O mercado automotivo brasileiro registrou desempenho misto no primeiro bimestre de 2026, com vendas internas resilientes e produção impactada pela retração das exportações, segundo dados da Anfavea divulgados em março de 2026. A produção acumulada recuou 8,9%, atingindo 338 mil autoveículos.

Fevereiro de 2026 registrou média diária de vendas de 10,3 mil unidades, a segunda melhor média para o mês nos últimos 10 anos.
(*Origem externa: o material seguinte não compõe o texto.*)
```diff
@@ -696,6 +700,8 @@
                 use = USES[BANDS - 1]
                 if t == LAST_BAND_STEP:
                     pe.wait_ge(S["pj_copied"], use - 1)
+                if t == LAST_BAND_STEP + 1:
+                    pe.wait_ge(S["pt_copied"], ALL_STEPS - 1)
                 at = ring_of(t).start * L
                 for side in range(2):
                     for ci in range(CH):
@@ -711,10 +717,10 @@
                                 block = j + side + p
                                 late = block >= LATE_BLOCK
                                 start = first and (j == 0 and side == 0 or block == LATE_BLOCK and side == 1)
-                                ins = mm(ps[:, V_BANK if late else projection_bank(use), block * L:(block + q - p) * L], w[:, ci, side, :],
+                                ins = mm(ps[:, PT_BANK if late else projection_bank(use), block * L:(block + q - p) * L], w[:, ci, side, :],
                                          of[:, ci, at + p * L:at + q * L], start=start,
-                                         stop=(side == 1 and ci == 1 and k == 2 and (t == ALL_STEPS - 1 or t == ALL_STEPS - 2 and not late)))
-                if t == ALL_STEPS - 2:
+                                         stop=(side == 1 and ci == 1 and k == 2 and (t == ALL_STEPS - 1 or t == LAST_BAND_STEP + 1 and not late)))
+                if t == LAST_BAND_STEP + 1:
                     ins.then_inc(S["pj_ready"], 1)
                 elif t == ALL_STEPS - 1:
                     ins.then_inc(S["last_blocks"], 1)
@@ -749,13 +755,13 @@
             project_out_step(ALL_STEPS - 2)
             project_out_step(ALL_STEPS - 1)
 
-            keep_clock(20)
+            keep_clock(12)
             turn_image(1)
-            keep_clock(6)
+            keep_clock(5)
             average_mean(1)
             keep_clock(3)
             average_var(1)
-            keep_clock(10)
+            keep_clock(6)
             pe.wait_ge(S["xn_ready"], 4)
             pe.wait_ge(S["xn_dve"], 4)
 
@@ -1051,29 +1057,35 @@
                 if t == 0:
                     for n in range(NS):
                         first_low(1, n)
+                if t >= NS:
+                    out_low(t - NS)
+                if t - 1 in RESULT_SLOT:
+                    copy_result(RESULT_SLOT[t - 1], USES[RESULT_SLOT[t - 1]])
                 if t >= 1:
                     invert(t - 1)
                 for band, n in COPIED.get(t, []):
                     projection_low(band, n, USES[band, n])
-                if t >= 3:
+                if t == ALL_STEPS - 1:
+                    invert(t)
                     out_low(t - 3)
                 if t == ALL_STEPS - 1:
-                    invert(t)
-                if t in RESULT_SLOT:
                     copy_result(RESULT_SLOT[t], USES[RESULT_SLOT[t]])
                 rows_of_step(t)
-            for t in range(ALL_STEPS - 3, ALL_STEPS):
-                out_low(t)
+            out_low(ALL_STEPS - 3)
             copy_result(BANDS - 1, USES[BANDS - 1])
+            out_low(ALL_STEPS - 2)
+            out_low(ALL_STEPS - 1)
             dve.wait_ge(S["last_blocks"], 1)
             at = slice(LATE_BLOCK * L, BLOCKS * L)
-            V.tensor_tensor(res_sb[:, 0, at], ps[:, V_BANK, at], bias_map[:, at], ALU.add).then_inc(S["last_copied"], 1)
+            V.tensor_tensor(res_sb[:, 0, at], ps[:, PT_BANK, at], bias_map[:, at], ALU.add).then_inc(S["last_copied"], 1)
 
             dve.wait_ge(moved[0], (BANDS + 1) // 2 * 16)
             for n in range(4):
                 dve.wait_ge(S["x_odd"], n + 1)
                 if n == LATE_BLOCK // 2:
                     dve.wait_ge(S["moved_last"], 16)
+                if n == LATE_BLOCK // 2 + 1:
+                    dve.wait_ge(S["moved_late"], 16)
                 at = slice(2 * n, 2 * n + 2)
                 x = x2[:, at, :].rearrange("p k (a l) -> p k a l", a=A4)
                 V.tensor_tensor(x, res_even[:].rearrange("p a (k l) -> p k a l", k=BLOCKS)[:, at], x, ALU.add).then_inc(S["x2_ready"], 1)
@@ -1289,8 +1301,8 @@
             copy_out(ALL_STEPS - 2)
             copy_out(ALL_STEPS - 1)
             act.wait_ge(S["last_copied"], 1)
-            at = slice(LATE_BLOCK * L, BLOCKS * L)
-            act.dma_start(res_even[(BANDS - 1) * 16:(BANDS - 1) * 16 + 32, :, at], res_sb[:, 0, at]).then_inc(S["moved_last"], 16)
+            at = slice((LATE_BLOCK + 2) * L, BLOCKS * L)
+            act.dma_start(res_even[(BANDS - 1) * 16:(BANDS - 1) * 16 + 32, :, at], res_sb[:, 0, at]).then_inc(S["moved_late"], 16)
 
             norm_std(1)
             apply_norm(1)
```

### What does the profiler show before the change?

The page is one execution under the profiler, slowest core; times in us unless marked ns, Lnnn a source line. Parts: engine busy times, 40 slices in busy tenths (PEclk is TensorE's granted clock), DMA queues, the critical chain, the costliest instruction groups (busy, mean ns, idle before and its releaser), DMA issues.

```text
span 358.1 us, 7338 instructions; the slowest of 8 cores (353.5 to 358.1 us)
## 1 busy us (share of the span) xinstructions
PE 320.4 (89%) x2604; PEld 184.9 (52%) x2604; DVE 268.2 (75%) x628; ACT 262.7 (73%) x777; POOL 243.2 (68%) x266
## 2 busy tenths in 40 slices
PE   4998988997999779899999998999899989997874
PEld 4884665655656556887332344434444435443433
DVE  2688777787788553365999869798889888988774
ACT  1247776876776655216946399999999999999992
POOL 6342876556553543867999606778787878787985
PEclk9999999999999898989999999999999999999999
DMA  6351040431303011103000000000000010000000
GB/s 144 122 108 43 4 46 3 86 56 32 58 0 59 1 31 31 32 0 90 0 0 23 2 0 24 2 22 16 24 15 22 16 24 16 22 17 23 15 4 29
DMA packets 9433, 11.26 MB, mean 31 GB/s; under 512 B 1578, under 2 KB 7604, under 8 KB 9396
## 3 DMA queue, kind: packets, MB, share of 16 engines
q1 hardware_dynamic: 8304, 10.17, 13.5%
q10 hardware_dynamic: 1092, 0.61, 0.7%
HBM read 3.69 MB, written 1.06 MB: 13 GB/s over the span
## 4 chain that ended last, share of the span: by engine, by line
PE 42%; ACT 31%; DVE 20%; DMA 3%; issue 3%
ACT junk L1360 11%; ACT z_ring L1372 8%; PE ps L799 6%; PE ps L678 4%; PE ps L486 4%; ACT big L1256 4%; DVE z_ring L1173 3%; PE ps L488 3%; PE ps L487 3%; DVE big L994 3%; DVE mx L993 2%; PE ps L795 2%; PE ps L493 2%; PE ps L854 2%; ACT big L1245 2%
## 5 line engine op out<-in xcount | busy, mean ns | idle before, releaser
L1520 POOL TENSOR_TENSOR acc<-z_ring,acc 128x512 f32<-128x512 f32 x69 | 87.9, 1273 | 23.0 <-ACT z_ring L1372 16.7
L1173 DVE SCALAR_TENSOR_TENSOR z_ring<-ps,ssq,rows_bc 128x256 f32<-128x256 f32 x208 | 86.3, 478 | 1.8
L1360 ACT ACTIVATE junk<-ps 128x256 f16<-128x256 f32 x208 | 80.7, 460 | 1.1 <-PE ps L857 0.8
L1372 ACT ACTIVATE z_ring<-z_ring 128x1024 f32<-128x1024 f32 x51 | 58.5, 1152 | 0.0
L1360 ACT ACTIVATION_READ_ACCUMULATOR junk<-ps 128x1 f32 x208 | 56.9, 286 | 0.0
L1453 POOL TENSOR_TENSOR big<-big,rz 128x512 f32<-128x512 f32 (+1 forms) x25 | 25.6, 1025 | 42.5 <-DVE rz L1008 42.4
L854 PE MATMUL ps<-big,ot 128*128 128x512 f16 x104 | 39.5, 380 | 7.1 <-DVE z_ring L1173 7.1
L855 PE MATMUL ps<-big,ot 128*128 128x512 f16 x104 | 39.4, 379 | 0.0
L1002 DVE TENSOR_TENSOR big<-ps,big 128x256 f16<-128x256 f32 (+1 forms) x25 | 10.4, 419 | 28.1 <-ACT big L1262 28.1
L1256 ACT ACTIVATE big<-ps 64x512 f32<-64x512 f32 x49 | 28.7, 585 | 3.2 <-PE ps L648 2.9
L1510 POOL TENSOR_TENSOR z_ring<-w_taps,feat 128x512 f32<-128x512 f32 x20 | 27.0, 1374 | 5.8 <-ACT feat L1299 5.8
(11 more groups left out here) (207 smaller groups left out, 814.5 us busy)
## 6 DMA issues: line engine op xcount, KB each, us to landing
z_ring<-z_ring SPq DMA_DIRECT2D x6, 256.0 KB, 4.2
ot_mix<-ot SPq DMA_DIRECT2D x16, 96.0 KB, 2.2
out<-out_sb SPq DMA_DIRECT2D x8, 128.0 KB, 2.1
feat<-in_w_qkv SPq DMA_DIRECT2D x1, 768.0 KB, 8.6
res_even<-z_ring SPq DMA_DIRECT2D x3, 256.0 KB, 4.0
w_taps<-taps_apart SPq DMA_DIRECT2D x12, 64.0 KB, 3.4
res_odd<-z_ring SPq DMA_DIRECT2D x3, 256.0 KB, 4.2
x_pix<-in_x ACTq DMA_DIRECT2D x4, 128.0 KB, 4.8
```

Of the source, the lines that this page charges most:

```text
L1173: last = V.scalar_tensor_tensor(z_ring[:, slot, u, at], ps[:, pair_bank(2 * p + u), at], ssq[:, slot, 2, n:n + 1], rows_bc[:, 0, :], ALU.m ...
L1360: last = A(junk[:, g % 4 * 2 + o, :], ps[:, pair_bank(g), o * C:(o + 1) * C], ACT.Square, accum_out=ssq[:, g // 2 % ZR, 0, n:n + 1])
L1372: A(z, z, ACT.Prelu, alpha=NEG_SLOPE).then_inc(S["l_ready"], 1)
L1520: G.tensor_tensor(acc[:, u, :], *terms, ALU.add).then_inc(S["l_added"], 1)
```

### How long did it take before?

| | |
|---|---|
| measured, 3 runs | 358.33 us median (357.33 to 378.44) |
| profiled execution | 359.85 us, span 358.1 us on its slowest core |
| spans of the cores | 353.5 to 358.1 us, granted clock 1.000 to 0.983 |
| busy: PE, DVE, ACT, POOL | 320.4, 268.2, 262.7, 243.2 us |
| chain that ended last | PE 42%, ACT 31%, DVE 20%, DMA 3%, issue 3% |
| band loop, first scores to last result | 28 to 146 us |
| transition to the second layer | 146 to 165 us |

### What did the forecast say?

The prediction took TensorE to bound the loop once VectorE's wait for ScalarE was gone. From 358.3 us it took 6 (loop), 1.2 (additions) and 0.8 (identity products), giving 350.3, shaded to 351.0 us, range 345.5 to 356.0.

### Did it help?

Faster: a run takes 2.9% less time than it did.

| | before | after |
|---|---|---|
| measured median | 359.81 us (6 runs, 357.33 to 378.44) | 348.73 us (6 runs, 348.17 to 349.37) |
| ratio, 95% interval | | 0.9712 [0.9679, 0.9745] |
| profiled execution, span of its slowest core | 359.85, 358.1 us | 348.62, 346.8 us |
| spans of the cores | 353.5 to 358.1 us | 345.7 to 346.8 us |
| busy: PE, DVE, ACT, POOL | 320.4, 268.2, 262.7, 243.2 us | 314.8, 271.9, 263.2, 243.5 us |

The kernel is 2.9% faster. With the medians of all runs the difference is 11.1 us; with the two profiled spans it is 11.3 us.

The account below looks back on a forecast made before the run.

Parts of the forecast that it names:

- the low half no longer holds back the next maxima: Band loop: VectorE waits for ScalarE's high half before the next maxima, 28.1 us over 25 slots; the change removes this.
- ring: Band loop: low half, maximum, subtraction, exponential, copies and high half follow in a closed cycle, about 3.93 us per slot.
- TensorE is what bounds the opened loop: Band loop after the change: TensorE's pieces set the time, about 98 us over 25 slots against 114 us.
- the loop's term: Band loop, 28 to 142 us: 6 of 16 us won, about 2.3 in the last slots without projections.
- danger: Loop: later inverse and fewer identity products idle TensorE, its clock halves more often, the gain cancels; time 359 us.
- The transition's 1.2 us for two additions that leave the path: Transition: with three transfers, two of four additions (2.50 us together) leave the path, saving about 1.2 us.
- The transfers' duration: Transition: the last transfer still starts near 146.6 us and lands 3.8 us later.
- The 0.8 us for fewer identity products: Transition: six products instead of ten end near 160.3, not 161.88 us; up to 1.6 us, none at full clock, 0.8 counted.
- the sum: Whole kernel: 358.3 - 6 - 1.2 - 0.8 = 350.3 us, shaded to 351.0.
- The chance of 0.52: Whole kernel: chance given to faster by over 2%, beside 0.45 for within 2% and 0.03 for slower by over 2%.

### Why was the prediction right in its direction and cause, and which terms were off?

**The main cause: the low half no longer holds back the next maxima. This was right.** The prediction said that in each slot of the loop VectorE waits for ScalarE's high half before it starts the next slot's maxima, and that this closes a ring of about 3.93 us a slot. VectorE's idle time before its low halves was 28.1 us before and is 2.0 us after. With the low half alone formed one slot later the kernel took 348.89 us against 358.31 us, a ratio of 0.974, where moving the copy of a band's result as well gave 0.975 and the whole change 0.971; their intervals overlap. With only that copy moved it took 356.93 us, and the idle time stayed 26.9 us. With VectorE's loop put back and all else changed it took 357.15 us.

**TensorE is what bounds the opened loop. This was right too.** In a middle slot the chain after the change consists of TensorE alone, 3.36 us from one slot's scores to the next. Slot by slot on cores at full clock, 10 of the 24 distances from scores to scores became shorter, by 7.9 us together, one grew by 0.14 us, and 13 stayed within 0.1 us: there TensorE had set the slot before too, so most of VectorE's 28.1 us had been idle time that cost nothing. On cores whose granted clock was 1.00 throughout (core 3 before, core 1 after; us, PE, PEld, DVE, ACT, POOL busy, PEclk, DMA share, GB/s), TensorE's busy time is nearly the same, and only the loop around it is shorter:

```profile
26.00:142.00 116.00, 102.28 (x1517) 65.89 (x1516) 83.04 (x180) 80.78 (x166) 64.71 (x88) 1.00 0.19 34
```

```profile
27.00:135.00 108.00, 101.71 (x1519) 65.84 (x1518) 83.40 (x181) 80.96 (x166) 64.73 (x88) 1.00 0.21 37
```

O desempenho positivo de automóveis e comerciais leves, com alta de 18% nos emplacamentos do bimestre frente a 2025, tende a sustentar a demanda por insumos químicos industriais aplicados na cadeia automotiva, como polímeros (PE, PP, PVC), adesivos, tintas, solventes e compostos de borracha sintética.

O segmento de veículos eletrificados (híbridos e elétricos) apresentou crescimento expressivo: 28.120 unidades emplacadas em fevereiro, representando 15,9% do total de veículos leves, com participação de modelos fabricados no Brasil atingindo 43% desse volume, que é a maior marca da série histórica da Anfavea. A produção nacional de eletrificados, demanda insumos específicos, como polímeros de engenharia para componentes de baterias, compostos isolantes e materiais leves para ganho de eficiência energética.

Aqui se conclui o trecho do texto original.